Une offre d'emploi "low cost" à Pondichéry, en Inde, rémunéré en roupies indiennes l'équivalent de 160 à 320 euros par mois,

a déclenché la polémique ce week-end entre l'ANPE, des syndicalistes et le PS, alors que le gouvernement s'apprête à durcir les obligations pour les chômeurs.

Révélée par Le Parisien, cette offre à prix cassé porte sur un poste d'informaticien niveau Bac+2 spécialisé dans la conception de sites web.

La connaissance de l'anglais courant et technique est requise, le salaire proposé à "10.000 à 20.000 roupies" pour "40H00 hebdomadaires", selon l'offre consultable dimanche sur le site ANPE. "Protection sociale et avantages à négocier", précise l'annonce, dont le PS a demandé le "retrait immédiat".

Pour Alain Lecanu du syndicat des cadres CFE-CGC, "c'est incroyable, la mention +protection sociale à négocier+, c'est carrément du marchandage".

Selon lui, "cela montre bien qu'on a beaucoup de travail à faire sur la qualité des offres d'emploi" disponibles, au moment où le gouvernement s'apprête à durcir la législation pour la rendre plus coercitive et obliger les salariés au chômage à accepter un emploi, même moins payé ou plus éloigné que souhaité.

"Est-ce que, pour le gouvernement, cela fait partie des offres raisonnables d'emploi?", s'est-il interrogé, à deux jours d'une première grande réunion tripartite sur l'avenir de l'assurance chômage, avec les syndicats, le patronat et la ministre de l'Economie et de l'Emploi Christine Lagarde.

"C'est une offre difficile à refuser en tant qu'agent ANPE, car elle correspond aux salaires légaux indiens", a réagi Bernie Billey, déléguée CFDT à l'ANPE, qui est néanmoins "choquée" car "cela ressemble plutôt à un stage" et "étonnée car il y a beaucoup d'informaticiens de qualité en Inde".

"Pourquoi expédier quelqu'un là-bas ? Même en admettant qu'on puisse vivre correctement avec ce salaire, encore faut-il se payer le billet aller-retour", dit-elle.

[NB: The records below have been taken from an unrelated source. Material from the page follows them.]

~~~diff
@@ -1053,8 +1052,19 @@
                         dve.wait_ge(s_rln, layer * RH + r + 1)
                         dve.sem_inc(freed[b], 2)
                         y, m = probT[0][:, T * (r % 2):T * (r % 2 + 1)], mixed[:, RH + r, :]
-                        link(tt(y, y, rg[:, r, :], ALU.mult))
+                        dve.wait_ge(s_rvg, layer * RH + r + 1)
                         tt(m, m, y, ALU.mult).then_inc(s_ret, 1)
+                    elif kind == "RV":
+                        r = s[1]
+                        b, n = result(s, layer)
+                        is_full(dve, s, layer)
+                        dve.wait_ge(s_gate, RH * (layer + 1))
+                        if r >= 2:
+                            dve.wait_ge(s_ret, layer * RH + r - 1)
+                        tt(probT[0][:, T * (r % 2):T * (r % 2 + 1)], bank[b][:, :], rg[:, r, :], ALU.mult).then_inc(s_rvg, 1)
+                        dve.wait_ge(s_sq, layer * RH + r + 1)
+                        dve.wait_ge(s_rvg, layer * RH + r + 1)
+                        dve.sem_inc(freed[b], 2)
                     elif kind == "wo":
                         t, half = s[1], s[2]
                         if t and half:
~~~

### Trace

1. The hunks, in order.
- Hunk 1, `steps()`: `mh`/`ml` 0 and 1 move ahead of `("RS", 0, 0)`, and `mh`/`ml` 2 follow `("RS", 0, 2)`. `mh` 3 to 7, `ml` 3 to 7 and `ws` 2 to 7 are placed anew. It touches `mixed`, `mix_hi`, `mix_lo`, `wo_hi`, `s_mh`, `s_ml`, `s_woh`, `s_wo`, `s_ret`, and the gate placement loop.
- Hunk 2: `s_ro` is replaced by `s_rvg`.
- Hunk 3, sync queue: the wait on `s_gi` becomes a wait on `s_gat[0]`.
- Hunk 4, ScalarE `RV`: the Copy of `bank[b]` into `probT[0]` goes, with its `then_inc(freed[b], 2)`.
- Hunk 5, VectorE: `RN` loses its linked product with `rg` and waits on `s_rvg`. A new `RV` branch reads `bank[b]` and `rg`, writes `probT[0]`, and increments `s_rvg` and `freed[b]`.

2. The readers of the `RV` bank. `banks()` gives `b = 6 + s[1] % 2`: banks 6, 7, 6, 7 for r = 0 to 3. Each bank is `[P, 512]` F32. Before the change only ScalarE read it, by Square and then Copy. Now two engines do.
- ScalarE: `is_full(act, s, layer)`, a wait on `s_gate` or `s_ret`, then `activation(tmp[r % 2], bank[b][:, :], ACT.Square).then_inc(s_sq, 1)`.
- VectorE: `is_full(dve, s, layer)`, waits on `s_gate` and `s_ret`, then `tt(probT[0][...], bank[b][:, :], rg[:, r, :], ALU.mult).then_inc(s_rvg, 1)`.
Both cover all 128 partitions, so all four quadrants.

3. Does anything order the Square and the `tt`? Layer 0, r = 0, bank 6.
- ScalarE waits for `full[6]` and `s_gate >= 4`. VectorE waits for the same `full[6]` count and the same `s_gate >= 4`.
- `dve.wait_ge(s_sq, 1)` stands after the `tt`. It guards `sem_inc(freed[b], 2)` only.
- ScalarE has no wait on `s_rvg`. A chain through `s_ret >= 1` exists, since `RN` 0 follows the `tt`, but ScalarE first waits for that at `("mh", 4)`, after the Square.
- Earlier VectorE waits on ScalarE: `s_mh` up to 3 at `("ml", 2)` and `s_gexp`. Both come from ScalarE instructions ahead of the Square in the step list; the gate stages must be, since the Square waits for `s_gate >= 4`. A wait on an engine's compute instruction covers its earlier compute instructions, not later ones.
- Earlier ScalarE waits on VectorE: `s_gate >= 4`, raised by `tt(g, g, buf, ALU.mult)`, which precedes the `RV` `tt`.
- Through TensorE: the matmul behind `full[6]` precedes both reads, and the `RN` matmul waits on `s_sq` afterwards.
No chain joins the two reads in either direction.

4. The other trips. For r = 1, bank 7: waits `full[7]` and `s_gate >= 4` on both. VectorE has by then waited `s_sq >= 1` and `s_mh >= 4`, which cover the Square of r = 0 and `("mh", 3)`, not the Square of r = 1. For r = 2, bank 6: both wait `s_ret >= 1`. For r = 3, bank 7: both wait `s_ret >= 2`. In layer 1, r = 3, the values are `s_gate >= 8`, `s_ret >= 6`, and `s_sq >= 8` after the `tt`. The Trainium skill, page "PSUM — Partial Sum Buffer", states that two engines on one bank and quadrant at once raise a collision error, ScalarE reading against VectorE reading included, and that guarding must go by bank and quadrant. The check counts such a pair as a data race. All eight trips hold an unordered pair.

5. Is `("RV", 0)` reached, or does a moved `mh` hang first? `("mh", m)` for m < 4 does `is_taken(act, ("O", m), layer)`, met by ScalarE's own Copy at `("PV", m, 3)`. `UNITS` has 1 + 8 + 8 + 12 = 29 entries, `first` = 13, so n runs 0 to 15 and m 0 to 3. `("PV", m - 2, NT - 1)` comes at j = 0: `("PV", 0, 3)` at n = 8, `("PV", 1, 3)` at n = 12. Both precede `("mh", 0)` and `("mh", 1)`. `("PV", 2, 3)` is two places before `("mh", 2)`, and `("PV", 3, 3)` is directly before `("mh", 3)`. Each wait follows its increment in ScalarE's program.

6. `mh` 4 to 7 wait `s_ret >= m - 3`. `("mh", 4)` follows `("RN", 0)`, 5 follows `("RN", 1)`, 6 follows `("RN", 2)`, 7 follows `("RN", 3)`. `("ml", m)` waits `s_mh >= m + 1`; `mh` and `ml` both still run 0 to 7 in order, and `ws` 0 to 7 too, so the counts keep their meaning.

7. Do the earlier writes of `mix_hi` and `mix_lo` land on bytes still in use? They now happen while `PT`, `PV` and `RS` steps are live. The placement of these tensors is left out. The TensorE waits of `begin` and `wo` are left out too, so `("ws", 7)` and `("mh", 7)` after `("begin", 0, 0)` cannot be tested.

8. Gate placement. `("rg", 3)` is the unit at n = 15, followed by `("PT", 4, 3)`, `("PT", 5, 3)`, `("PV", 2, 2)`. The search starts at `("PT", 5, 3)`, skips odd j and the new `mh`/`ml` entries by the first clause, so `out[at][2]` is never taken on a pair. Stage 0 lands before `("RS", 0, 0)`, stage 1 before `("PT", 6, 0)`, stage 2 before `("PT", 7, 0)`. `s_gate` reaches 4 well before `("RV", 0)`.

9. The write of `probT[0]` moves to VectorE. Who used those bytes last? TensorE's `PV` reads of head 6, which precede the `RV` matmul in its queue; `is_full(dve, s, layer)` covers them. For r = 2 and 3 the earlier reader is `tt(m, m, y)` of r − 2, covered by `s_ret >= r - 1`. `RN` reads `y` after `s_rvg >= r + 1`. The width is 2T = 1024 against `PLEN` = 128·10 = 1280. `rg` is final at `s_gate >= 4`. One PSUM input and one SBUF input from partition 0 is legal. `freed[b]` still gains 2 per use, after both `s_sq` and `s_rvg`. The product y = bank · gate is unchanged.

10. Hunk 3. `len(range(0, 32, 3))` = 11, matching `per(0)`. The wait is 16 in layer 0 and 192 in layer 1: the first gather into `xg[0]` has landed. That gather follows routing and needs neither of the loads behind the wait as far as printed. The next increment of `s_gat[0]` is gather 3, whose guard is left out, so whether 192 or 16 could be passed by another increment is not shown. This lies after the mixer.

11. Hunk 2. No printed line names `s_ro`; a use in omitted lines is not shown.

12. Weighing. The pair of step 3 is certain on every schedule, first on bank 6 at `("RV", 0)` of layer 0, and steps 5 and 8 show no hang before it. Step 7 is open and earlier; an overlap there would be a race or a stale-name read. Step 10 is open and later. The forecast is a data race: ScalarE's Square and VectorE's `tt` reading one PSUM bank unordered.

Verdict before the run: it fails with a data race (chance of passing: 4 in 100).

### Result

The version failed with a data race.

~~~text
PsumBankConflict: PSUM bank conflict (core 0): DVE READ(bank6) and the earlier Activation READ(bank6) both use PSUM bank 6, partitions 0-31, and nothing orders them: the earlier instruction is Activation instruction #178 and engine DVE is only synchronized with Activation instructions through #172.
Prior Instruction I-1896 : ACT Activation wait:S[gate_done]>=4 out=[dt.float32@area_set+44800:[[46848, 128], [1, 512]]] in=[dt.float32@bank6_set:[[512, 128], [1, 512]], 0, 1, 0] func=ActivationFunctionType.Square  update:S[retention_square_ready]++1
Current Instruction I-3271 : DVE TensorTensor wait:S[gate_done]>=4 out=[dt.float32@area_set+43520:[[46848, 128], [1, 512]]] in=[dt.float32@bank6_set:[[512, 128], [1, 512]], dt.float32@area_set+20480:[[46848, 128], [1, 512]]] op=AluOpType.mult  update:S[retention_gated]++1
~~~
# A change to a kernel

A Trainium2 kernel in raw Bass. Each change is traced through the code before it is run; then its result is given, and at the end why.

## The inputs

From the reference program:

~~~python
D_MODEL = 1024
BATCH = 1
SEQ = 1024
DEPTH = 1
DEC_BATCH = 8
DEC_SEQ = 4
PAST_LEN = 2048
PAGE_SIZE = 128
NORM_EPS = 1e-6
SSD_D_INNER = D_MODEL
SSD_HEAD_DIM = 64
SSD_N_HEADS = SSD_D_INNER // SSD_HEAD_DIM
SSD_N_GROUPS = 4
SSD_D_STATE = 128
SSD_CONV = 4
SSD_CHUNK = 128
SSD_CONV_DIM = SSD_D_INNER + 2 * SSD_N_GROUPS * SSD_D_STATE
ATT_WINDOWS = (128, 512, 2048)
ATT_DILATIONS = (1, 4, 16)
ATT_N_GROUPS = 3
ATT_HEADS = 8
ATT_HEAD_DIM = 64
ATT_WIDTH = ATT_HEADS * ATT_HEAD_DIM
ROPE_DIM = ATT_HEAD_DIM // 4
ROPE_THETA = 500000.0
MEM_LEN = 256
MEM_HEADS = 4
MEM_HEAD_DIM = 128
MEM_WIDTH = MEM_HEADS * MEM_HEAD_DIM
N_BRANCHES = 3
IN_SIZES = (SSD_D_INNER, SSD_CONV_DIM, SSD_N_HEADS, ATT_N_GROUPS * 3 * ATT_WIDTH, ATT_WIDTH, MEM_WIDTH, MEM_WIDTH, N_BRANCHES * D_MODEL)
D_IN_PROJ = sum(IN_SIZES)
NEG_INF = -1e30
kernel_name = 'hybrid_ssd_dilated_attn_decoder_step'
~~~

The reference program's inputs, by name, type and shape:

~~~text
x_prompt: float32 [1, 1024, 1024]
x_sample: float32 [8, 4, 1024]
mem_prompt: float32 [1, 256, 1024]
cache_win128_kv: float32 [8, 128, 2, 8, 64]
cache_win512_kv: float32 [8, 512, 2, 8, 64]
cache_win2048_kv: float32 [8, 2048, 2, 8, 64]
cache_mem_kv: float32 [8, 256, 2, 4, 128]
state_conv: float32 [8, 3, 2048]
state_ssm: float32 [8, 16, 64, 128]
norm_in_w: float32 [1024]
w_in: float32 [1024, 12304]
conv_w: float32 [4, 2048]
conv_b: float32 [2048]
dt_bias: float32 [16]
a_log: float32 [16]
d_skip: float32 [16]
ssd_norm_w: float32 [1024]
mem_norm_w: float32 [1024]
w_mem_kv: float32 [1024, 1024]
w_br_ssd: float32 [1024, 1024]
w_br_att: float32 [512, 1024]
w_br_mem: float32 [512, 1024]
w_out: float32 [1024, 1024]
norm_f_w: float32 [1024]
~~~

Interrogé sur RTL, le directeur de l'ANPE, Christian Charpy, s'est étonné de la polémique: "le salaire proposé est quatre à cinq fois supérieur au salaire moyen en Inde. Chacun est libre de faire ou non une expérience d'expatriation et je ne vois vraiment pas pourquoi on se pose la question de savoir si cette offre est légitime ou pas légitime".

Parmi ses 3 à 4 millions d'offres collectées chaque année, l'ANPE en propose de nombreuses à l'étranger, mais à des salaires français (comme 20.000 à 35.000 euros annuels pour un poste de développeur informatique à Casablanca au Maroc).

Pour qui veut absolument partir en Inde, une entreprise de transit international cherche par exemple un délégué commercial à New Delhi... payé 20.000 à 40.000 dollars US.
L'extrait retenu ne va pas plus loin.